*** Opening of DATASET EXCERPTS ***

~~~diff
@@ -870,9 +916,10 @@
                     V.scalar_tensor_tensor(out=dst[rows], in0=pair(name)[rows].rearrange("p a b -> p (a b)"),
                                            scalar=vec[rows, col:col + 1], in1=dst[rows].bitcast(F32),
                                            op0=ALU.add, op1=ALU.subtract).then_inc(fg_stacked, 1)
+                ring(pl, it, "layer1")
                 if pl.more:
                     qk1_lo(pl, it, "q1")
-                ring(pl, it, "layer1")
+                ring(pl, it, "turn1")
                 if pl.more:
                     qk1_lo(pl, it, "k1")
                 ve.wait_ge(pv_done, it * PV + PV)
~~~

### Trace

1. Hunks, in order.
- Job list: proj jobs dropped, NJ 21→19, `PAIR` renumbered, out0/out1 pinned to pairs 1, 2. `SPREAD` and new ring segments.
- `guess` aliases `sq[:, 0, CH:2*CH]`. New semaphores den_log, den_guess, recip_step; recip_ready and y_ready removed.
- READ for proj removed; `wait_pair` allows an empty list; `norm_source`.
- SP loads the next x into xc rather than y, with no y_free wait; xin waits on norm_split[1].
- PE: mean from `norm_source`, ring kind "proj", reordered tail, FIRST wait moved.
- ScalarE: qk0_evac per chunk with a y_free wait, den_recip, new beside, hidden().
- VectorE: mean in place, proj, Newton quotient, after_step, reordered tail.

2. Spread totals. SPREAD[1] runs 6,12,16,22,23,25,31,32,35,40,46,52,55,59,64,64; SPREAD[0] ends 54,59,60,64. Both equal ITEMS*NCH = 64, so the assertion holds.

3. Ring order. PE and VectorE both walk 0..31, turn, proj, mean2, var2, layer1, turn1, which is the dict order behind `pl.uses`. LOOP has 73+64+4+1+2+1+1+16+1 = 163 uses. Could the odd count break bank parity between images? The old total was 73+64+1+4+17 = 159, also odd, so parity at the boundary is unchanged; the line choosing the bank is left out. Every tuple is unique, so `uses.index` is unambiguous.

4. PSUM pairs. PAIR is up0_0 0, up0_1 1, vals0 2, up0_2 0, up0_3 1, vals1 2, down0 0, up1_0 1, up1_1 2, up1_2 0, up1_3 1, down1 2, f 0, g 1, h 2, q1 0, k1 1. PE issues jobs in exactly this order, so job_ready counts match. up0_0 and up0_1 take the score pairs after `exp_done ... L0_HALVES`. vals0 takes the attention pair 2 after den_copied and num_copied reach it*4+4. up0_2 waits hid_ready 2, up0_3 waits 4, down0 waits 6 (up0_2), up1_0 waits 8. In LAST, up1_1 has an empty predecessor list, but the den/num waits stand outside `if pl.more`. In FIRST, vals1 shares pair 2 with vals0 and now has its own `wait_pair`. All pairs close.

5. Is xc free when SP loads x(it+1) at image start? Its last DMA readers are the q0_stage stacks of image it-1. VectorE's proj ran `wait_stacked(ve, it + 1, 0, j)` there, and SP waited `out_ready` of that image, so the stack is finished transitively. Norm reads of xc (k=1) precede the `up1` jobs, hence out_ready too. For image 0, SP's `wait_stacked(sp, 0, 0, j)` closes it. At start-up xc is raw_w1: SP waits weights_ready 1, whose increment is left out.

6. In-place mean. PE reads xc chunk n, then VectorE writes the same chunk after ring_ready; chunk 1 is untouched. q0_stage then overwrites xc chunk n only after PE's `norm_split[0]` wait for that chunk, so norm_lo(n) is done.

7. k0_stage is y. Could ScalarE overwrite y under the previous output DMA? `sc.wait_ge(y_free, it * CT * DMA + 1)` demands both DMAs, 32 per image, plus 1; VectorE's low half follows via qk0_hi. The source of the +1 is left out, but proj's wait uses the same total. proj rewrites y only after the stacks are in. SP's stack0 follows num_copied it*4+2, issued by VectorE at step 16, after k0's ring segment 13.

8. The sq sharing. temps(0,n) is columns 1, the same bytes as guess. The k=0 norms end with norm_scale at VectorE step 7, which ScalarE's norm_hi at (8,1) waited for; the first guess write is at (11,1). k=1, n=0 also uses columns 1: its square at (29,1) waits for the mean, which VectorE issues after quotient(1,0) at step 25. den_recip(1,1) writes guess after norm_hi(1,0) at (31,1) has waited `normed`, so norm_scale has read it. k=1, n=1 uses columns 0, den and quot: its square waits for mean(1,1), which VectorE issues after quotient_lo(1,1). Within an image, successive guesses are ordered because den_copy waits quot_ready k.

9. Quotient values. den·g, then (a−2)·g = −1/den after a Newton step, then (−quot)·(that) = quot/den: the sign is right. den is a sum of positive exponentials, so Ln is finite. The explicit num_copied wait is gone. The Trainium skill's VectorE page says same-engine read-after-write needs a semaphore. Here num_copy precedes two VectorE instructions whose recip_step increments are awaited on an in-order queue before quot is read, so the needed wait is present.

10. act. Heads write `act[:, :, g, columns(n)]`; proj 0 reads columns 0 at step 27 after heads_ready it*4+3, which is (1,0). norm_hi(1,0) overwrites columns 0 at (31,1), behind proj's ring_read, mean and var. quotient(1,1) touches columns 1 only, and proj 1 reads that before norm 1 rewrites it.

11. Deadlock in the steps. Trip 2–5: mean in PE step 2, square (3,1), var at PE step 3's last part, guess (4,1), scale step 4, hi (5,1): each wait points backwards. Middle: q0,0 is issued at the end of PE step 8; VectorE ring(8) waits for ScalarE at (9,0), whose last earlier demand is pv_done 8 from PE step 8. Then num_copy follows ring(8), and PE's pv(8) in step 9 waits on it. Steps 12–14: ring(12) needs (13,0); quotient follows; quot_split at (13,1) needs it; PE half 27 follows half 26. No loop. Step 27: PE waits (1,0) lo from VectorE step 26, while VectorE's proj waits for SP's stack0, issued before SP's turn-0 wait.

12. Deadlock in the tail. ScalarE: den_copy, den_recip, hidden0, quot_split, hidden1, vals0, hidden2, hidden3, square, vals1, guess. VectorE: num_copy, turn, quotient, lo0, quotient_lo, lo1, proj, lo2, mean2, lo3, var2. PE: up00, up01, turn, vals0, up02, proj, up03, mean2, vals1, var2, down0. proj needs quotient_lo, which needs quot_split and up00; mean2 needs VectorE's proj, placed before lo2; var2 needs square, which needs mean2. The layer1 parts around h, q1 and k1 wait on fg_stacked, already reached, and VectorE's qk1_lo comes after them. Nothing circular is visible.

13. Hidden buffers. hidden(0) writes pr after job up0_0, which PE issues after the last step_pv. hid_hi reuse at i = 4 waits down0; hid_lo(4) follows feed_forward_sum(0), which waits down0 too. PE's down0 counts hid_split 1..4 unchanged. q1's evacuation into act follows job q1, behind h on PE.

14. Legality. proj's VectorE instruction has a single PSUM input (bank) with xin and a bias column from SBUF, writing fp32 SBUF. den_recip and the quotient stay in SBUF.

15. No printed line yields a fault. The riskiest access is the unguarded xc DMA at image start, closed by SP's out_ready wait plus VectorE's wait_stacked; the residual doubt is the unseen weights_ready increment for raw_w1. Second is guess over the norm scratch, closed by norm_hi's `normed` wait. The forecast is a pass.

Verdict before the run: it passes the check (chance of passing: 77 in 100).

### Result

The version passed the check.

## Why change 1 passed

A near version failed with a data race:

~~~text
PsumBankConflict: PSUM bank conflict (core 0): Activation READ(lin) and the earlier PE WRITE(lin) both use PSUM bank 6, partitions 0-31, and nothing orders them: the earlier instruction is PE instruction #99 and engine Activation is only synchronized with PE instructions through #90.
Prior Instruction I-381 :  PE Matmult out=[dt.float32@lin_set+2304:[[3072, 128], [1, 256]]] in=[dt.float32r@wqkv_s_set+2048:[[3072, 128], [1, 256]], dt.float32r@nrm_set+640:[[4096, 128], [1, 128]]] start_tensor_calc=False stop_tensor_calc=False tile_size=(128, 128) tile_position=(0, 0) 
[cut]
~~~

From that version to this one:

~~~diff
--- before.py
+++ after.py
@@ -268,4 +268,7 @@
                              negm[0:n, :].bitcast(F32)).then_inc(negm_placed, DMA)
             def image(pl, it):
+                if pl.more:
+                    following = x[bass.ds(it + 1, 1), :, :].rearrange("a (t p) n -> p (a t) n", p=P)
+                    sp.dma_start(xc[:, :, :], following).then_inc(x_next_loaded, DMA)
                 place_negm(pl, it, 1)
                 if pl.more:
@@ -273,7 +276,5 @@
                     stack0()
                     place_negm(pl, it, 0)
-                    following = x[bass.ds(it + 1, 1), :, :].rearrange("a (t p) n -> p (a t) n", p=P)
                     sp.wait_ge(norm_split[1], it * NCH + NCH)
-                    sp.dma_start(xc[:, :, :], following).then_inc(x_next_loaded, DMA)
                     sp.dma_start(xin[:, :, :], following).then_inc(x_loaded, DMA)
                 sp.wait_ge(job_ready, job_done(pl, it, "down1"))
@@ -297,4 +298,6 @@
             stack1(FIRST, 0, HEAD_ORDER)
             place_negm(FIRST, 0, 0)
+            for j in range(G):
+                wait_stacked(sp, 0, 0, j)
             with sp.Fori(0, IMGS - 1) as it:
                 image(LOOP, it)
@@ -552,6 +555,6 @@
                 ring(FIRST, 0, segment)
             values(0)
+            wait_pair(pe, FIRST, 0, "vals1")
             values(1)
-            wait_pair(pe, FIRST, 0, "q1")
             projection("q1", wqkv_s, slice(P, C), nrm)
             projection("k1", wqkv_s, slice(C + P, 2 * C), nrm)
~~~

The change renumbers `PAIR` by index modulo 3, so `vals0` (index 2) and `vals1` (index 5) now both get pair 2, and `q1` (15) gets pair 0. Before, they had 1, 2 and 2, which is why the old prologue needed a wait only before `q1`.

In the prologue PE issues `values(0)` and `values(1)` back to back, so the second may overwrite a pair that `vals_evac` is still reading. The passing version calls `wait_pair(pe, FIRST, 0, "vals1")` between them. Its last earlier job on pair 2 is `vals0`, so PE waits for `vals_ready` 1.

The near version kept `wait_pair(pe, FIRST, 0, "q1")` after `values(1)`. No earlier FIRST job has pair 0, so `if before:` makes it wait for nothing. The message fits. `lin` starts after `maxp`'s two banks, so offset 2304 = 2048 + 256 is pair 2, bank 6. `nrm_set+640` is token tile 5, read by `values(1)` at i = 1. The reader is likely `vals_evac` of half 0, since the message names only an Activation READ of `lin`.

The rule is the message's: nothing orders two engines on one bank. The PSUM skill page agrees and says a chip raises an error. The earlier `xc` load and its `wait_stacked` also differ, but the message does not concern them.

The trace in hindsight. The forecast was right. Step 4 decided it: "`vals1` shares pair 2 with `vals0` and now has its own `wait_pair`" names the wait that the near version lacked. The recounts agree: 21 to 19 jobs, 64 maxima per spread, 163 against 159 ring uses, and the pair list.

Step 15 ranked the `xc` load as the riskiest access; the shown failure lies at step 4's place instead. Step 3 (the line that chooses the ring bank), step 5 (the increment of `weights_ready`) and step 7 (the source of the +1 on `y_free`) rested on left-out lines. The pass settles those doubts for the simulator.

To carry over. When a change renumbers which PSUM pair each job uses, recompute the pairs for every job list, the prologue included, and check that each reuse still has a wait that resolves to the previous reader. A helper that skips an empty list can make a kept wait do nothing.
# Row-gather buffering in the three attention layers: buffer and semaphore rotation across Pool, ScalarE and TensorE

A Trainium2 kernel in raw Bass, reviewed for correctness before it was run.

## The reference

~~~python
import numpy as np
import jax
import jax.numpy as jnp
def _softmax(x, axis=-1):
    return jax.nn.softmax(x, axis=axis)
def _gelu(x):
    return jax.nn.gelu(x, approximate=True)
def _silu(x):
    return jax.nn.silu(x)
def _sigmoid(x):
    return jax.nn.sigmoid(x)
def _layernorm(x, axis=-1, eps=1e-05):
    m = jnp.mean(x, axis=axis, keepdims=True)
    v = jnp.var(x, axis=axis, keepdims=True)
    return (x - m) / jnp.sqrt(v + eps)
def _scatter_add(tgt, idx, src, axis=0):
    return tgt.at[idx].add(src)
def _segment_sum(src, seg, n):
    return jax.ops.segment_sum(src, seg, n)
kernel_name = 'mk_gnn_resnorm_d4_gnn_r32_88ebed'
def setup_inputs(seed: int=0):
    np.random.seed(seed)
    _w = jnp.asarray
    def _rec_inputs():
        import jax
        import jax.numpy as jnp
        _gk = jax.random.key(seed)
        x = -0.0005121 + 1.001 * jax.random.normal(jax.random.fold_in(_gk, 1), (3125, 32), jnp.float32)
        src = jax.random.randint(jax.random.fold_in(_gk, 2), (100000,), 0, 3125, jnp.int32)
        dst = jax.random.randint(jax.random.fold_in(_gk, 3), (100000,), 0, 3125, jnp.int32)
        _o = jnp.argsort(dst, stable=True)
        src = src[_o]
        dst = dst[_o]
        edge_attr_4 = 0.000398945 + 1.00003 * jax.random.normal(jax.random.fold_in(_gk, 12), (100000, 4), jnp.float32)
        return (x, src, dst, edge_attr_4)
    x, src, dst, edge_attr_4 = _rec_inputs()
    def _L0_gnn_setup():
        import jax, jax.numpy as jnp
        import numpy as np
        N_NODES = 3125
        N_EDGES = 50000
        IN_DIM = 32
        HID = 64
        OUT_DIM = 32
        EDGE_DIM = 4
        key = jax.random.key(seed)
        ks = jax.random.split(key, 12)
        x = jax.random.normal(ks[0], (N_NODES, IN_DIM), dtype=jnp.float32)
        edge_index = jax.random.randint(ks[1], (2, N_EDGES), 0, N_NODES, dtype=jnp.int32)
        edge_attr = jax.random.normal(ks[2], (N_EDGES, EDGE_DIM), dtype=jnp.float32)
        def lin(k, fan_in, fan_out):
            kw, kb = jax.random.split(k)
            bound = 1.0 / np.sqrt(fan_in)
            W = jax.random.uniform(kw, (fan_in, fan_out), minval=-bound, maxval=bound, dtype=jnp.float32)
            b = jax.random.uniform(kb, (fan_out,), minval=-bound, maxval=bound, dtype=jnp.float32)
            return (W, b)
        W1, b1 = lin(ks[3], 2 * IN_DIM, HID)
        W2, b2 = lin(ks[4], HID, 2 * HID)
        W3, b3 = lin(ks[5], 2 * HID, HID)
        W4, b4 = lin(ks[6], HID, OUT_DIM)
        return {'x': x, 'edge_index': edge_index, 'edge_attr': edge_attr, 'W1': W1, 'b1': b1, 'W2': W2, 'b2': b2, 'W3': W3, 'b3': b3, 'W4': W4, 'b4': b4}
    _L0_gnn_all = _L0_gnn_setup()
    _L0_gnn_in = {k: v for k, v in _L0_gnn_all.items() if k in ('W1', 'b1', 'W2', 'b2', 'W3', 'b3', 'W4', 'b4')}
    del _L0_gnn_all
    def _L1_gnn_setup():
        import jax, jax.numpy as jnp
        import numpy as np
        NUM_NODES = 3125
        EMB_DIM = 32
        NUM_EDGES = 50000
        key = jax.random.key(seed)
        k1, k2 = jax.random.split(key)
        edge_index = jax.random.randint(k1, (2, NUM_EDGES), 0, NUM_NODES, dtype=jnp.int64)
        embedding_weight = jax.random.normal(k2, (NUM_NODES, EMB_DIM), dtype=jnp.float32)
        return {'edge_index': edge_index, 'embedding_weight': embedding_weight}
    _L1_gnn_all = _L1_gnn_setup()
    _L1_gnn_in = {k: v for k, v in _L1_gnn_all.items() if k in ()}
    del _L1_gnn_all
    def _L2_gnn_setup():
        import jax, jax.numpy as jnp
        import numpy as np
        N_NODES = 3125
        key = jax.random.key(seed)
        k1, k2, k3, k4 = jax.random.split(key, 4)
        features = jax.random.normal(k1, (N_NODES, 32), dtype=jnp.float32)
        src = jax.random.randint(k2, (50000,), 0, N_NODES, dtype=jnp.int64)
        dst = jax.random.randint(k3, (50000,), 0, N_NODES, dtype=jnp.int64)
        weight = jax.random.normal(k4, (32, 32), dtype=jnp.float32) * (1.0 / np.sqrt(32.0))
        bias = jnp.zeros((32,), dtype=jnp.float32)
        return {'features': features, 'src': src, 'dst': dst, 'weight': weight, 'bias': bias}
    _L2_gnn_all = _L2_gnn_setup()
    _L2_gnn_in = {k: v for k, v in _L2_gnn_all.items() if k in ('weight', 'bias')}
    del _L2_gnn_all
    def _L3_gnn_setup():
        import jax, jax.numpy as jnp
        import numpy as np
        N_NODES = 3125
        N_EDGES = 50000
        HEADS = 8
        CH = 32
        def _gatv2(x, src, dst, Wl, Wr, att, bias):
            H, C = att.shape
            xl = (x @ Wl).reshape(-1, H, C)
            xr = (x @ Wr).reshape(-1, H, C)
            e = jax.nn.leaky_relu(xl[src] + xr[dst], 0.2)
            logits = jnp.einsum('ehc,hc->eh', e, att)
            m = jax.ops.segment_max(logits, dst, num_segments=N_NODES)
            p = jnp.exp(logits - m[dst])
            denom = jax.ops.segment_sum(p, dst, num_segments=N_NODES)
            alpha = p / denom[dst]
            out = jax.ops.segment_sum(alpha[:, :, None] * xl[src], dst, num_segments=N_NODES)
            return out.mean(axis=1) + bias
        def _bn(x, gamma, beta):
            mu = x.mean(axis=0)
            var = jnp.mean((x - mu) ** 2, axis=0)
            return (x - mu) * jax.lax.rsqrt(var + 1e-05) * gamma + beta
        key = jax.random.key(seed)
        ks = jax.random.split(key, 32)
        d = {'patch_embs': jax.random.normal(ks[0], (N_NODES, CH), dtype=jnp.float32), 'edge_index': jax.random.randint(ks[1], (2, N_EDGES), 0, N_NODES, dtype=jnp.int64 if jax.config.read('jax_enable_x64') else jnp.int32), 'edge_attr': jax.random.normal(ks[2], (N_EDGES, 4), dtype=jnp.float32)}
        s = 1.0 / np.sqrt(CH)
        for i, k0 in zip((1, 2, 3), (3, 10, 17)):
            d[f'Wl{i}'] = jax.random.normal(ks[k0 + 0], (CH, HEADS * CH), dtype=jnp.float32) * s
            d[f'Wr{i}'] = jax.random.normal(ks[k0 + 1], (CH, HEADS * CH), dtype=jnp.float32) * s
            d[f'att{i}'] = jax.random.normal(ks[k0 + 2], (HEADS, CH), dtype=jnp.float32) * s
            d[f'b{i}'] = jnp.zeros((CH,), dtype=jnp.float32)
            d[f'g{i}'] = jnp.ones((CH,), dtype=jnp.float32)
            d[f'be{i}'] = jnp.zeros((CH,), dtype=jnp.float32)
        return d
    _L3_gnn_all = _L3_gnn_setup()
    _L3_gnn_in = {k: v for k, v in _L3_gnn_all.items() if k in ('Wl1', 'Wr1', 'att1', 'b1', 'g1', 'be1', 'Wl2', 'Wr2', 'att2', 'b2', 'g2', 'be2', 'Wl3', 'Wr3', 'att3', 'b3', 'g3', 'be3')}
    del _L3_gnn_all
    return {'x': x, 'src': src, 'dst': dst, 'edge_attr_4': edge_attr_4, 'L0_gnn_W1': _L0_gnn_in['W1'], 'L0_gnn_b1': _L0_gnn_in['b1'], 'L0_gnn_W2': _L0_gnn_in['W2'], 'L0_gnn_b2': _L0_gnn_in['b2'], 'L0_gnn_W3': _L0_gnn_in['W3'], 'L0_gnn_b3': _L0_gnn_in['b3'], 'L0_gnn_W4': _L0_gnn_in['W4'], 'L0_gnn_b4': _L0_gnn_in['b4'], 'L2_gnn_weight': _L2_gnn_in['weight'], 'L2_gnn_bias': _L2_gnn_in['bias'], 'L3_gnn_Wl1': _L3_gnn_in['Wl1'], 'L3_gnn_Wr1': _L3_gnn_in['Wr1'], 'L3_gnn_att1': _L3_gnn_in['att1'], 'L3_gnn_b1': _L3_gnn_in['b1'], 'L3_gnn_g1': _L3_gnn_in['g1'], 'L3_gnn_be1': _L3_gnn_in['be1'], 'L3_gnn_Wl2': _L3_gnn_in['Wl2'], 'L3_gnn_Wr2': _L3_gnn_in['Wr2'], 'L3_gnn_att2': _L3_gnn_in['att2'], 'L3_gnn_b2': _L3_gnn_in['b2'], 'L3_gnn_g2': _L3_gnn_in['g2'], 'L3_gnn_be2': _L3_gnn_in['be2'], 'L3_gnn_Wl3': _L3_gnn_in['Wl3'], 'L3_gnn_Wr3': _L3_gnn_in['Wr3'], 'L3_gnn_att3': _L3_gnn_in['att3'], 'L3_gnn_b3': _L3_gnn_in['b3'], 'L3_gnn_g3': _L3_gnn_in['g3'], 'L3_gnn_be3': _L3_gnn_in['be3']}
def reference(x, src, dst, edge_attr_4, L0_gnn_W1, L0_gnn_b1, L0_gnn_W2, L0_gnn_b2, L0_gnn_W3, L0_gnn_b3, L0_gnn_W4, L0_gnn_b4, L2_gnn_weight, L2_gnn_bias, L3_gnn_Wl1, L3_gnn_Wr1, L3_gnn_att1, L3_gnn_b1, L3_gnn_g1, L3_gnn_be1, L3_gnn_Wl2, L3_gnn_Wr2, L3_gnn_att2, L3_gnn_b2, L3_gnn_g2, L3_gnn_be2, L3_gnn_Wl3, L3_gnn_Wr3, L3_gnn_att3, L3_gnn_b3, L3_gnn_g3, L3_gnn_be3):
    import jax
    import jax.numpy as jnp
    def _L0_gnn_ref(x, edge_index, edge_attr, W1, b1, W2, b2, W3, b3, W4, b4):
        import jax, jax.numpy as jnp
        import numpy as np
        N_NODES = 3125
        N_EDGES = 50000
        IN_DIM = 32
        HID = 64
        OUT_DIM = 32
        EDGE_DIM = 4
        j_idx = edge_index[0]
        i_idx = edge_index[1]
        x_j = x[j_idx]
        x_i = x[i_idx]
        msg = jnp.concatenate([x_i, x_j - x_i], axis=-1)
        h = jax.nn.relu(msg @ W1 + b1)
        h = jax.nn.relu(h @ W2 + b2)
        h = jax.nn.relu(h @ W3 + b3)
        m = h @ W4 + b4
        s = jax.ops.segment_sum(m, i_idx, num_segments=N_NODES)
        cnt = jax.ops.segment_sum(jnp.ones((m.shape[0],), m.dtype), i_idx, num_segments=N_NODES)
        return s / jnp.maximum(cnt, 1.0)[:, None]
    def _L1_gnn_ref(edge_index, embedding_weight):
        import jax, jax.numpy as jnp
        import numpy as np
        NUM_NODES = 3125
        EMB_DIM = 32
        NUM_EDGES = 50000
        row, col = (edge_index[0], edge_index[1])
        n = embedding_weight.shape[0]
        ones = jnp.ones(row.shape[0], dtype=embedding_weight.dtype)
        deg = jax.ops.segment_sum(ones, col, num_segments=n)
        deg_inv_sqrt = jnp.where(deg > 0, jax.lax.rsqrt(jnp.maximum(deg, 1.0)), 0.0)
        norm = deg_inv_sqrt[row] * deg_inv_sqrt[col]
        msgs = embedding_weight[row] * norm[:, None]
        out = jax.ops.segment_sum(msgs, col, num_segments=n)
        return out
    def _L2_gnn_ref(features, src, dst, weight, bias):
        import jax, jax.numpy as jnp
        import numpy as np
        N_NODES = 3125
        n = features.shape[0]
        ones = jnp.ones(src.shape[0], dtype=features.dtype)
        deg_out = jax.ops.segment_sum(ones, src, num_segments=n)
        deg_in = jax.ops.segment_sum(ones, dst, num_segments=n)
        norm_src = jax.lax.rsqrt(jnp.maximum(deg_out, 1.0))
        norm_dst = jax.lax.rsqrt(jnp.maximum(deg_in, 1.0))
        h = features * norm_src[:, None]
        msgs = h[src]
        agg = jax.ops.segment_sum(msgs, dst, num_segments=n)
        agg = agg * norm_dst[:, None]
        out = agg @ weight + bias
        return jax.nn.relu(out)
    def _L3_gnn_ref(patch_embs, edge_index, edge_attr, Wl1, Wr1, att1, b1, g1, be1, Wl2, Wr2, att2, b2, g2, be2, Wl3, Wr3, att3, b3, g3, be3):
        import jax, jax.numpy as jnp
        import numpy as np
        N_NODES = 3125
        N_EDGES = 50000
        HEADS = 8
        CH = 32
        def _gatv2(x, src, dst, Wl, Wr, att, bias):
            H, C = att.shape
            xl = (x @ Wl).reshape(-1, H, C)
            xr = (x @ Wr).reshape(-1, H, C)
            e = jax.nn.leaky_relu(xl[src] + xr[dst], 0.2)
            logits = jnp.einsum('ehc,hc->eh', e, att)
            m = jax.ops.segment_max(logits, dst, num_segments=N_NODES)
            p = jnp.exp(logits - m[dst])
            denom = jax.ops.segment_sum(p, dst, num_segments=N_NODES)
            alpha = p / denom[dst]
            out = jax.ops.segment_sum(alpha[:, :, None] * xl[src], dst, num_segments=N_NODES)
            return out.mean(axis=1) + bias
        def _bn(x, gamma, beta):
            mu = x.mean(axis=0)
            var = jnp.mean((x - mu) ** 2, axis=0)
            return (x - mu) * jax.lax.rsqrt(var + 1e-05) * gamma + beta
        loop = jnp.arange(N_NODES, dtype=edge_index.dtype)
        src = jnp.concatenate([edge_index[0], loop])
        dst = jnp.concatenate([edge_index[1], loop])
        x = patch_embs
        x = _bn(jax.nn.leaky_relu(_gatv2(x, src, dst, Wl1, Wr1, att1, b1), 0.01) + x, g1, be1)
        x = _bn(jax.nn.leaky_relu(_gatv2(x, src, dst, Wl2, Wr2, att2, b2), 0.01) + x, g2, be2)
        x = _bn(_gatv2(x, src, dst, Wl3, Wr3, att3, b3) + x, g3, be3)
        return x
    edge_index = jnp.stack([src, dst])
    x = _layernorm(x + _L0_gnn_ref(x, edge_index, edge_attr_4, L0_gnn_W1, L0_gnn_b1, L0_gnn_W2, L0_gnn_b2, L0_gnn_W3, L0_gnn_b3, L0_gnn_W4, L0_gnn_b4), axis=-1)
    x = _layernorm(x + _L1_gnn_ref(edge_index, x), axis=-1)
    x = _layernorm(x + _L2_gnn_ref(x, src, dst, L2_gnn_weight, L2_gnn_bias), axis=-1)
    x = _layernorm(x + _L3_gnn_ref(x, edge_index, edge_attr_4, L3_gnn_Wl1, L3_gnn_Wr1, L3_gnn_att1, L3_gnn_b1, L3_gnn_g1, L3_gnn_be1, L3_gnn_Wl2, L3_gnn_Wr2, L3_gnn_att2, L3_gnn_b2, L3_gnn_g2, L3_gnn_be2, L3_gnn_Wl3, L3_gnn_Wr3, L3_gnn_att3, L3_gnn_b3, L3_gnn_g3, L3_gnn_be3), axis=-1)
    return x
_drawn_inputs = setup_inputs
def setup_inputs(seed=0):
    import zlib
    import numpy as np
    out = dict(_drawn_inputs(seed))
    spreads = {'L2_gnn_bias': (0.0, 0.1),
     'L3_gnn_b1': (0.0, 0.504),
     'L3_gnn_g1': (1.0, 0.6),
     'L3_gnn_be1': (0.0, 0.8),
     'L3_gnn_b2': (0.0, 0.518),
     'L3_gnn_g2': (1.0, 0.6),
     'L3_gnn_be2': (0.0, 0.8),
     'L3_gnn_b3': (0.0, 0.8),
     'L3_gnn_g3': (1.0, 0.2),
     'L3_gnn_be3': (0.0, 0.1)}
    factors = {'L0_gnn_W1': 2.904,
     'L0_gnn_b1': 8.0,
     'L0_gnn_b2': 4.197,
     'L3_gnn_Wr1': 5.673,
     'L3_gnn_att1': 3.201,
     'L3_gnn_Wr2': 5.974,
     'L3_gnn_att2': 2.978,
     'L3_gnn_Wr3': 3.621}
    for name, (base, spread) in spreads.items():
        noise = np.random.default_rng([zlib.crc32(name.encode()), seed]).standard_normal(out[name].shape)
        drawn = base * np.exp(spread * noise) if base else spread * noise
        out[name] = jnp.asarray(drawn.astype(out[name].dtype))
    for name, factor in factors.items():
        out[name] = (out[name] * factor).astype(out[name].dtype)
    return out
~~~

*** Close of DATASET EXCERPTS ***

## [EXERCISE DETAILS]
Among the records above, extract exactly the lines from the line with "- PE: mean from" to the line with "2. Spread totals.", both lines included, and leave out the rest.

## [SOLUTION FOR THIS TASK]
- PE: mean from `norm_source`, ring kind "proj", reordered tail, FIRST wait moved.
- ScalarE: qk0_evac per chunk with a y_free wait, den_recip, new beside, hidden().
- VectorE: mean in place, proj, Newton quotient, after_step, reordered tail.

2. Spread totals. SPREAD[1] runs 6,12,16,22,23,25,31,32,35,40,46,52,55,59,64,64; SPREAD[0] ends 54,59,60,64. Both equal ITEMS*NCH = 64, so the assertion holds.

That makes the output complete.